I'm afraid bugs are not depending on testing time at this point. Just look at 8.3. The more they complicate game systems and try to hide stuff, the more bugs we gonna get. This has started with personal loot and it still causes issues.
I would probably resub for level squish. Not for 8.3. Yuck.
Last edited by Lei; 2020-01-17 at 09:01 PM.
Blizzard wants to release content faster. They desperately want to avoid these content droughts. They are just not capable of doing it, after many years of trying, so now they just accept it. That doesn't mean they want players to stop giving them money.
They have to release it in this year, December is dead line, it's guaranteed in pre purchase clause.
Yes, it'll come out in 2020. We know from 8.3 they're happy to release without QA, so that won't be a problem.
A lot of rumors saying Shadowlands is a ways off, even in this interview Ion says sometime this year when we get the beta going.
Expansion release months have been as early as August, with most in Oct, Nov, Dec. time. So no way Shadowlands comes out any earlier than August, but most likely the typical Oct / Nov release. Which means we have 9+ months of content drought between 8.3 and Shadows. At least it's not as bad as the insane SoO patch and WoD release, which was 14 months. But 9+ months is shit still, WoW will lose tons of subs come Summer with nothing new.
Look, it doesnt matter who the dev is, its the top guys at activision that make the call. When they say that they want an expansion done in 2020 and no delaying for tweaking, then that means that the devs hands are tied. He simply tries the best thing he can do and make an expansion thats is doable to make in that short time with low workforce and low moral in the developers. He is is listening so that he wont get fired from blizz.
The lore however IS determined by the lore devs, which is why it sucks now. Both of them never have written a book, here you can blame the lore devs. In my opinion, I would hire some expert fantasy writers and keep them forever in a dungoun to write for WoW.
How would I handle things if I was Ion?? Well in the 1e year I would do whatever what activision wanted me to do, after that I wouldnt listen to them anymore and just think how I can make the game better. Be a wall to protect the WoW team against those sharks activision and make a great game, asking employers to submit ideas etc.
Its 2 things:
1) I dont believe Blizzard has "lack of reseources"....lack of TIME, yes...lack of resources...NO (IMO)
2) I made a fail thread with a study on player retention here
https://www.mmo-champion.com/threads...n-study-of-WoW
And it says "lack of content" is not the culprit of "players churning (aka leaving) from WoW"

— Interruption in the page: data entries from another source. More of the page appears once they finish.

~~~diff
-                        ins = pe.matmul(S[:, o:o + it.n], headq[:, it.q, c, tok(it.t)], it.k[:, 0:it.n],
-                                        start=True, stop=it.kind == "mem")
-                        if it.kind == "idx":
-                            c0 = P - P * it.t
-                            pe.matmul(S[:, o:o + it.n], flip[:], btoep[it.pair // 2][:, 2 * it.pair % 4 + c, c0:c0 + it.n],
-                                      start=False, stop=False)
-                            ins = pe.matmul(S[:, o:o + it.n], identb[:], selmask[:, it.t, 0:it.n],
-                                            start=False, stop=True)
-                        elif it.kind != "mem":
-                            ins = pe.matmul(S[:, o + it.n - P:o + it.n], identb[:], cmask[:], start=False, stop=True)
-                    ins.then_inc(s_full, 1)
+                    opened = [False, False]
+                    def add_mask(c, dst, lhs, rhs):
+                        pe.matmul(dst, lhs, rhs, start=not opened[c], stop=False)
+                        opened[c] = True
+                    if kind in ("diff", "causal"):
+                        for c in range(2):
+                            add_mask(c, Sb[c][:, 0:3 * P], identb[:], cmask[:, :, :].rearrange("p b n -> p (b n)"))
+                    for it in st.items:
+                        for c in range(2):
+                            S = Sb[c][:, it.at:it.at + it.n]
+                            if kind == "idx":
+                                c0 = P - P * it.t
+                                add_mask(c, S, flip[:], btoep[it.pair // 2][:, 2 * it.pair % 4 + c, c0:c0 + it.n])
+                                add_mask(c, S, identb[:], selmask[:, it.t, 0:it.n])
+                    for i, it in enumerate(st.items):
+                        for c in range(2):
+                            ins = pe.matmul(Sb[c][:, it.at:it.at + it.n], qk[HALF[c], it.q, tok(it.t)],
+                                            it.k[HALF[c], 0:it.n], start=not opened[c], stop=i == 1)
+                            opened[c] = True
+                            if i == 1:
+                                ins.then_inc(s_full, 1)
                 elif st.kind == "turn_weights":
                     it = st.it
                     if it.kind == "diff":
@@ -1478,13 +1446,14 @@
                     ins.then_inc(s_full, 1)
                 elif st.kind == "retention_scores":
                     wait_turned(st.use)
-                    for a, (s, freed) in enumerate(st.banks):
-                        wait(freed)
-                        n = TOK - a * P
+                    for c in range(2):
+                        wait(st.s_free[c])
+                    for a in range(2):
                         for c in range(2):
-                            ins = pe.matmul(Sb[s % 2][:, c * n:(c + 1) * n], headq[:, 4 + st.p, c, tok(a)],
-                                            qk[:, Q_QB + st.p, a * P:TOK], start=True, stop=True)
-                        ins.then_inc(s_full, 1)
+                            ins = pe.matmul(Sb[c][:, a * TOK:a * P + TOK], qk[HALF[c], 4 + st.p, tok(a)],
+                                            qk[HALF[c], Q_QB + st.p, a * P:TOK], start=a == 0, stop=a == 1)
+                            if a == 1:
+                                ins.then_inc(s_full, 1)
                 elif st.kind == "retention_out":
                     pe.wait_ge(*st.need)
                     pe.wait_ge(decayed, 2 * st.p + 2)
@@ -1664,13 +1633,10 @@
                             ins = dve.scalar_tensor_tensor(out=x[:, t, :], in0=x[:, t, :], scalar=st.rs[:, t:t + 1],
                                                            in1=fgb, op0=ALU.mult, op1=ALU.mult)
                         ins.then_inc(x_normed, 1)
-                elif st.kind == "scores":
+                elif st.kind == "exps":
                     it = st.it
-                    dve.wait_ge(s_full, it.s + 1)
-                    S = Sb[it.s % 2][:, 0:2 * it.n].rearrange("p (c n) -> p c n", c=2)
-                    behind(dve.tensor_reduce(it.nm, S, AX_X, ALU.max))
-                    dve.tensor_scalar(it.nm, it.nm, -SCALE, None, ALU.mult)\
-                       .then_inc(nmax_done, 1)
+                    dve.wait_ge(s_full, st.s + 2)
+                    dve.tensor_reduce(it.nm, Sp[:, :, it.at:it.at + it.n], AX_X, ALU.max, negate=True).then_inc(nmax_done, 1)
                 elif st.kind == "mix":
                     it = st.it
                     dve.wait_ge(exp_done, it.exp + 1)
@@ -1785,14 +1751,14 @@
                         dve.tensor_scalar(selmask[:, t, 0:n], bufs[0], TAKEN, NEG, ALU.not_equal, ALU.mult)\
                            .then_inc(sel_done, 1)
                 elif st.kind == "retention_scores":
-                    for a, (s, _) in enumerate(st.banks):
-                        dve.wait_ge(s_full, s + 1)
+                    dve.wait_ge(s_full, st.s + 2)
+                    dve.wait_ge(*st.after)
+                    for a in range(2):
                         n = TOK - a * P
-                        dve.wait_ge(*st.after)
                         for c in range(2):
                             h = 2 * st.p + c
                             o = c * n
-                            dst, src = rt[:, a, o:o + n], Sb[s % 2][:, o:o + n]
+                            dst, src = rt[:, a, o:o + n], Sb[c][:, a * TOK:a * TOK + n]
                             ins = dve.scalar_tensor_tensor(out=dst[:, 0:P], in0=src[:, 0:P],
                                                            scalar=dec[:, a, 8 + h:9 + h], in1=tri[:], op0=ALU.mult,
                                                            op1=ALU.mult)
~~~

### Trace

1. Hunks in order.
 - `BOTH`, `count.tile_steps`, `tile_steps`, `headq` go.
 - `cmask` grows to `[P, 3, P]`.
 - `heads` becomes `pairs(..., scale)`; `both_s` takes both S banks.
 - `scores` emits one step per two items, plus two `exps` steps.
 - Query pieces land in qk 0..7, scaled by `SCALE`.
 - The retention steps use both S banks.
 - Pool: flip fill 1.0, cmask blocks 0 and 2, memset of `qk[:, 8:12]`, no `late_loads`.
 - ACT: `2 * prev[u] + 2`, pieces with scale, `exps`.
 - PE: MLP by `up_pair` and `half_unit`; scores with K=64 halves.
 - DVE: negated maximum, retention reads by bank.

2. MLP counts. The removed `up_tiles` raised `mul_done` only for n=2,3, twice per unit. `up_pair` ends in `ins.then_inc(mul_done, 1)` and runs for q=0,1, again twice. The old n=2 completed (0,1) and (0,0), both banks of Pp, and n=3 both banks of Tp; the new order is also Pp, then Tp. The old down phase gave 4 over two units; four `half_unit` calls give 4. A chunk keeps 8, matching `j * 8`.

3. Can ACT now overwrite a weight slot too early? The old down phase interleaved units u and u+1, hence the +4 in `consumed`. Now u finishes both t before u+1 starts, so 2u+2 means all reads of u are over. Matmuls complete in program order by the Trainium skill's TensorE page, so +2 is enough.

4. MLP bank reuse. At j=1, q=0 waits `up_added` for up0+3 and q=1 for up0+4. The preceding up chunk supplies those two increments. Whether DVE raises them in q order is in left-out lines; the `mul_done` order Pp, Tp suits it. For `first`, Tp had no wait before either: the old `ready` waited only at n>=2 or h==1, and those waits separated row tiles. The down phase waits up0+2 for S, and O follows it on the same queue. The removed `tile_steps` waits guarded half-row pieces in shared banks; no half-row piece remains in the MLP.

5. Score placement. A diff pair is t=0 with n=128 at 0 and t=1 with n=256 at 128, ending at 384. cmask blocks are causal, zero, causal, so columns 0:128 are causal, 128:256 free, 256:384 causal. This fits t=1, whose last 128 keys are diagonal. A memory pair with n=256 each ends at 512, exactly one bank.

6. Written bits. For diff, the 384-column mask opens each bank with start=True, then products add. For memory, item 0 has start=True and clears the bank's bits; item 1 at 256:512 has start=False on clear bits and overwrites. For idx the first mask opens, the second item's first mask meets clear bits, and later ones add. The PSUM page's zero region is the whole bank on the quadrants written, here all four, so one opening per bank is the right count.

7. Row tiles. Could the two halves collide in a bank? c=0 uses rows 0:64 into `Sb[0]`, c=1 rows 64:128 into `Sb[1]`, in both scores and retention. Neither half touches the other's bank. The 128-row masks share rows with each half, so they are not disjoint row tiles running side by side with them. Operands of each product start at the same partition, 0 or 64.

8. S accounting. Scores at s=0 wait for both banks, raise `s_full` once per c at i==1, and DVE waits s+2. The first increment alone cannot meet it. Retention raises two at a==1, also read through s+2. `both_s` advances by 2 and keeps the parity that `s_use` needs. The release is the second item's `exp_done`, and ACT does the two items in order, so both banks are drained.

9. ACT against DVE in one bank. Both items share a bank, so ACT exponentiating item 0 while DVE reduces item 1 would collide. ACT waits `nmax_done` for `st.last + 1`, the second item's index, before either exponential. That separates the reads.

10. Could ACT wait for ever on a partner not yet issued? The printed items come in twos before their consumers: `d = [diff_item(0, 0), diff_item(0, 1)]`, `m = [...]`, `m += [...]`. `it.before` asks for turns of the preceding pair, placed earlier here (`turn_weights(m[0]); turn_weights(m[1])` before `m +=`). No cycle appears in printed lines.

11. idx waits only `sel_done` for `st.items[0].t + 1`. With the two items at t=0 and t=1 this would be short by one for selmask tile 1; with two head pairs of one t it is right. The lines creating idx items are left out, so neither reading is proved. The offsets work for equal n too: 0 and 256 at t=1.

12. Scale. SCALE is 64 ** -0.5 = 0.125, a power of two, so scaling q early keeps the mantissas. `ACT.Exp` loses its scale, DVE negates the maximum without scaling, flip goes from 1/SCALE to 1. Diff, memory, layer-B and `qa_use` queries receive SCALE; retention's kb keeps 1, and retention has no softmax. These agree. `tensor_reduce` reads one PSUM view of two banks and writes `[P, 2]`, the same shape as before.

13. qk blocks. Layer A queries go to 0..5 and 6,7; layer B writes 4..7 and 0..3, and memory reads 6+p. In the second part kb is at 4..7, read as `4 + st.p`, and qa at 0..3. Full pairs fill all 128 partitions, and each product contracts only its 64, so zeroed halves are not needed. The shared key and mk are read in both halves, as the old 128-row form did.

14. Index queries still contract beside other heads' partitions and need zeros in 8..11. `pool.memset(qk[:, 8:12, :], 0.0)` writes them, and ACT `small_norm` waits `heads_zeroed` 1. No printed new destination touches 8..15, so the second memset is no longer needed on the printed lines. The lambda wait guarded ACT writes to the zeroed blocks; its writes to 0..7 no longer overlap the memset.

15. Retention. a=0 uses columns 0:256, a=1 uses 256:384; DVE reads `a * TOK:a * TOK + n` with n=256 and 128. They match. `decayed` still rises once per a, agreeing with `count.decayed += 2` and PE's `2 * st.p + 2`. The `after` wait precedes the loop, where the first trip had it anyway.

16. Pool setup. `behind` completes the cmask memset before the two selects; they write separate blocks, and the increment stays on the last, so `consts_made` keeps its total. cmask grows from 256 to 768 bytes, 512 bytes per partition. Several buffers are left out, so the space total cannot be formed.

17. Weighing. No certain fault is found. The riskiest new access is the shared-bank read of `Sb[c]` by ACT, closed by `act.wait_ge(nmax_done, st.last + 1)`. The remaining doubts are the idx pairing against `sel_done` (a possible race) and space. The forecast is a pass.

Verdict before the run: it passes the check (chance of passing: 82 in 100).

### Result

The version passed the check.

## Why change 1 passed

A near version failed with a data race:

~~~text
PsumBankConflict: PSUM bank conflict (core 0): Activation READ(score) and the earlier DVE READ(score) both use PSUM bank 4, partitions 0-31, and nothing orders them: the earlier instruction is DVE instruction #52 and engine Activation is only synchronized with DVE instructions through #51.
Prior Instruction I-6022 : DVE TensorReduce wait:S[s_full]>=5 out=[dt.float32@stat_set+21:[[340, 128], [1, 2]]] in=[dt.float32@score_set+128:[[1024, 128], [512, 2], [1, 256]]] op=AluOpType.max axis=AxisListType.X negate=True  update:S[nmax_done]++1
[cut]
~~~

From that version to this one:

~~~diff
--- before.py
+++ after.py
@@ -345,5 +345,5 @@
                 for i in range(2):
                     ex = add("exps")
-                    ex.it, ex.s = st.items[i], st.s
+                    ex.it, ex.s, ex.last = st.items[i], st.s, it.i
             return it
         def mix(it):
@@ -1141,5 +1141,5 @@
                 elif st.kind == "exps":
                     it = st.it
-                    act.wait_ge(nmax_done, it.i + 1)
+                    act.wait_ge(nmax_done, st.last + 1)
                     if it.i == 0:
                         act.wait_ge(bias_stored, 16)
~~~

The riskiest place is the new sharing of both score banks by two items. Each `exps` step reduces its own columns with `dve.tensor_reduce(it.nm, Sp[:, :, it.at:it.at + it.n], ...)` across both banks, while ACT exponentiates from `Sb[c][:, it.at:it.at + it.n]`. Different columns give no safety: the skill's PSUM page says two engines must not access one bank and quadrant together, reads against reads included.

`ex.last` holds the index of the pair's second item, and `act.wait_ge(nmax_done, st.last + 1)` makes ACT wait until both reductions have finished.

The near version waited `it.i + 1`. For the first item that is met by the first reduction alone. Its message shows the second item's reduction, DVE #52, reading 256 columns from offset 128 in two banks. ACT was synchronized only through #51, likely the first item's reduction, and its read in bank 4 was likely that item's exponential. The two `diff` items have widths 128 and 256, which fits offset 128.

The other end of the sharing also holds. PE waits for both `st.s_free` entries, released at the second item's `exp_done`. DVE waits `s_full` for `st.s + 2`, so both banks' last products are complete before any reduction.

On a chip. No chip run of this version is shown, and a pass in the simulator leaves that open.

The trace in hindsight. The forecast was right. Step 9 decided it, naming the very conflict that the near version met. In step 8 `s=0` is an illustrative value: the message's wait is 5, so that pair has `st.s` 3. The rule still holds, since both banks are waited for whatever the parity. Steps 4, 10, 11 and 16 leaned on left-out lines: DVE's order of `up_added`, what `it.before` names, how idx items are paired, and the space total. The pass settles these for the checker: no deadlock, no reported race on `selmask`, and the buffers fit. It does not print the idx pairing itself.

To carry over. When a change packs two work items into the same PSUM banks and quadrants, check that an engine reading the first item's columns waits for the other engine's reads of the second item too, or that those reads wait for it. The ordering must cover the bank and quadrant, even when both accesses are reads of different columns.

Quote from the study (5% of entire playerbase leave every month, no matter what)
So....maybe....i think it makes little sense for Blizzard to have more patches...because no matter what, players will leave and some players will staySecond, it also tells us that the lifespan of patch 4.3’s content was less than six months for a lot of players. Around the release of patch 4.2, Blizzard’s CEO attributed churn to the lack of new content. Yet Blizzard did not release any new content for nine months after patch 4.3. In expansion 5.0, they released four patches with new content at intervals of roughly three months. Yet the number of subscribers still fell from 10 to 7.6 million between October 2012 and 2013. If lack of content is not to blame, what could be?
WoW’s lead game designer believes that players burn out because the game has trained them to complete quests as quickly as possible, rather than taking the time to explore the world [10].
We know they fired 800 people and the QA department was heavily impacted. Then 8.3 came out as the buggiest patch since.... I actually can't remember another patch this bad, off the top of my head.
We know that major content patches lead to a rush of returning players, and we know that population drops back down again. We know that expansion releases similarly lead to a huge player spike. There is a definitive positive correlation between new content and population. That said, it's fair to say that players quit the game for many reasons, and lack of content is just one of those reasons.
From the study's quote.
Blizzard CEO first blamed the "churn" (players leaving) for the lack of new patches.
And on patch 5.0 they tried patches every 3 months...and 2.5 MILLION players still left...
So the study arrived to the conclusion that "lack of content" is not to blame...or is the biggest factor.
Last edited by Big Thanks; 2020-01-17 at 09:53 PM.
What that proved was feeding content to players in small chunks gated by time was ineffective at improving retention. Large patches are a better strategy.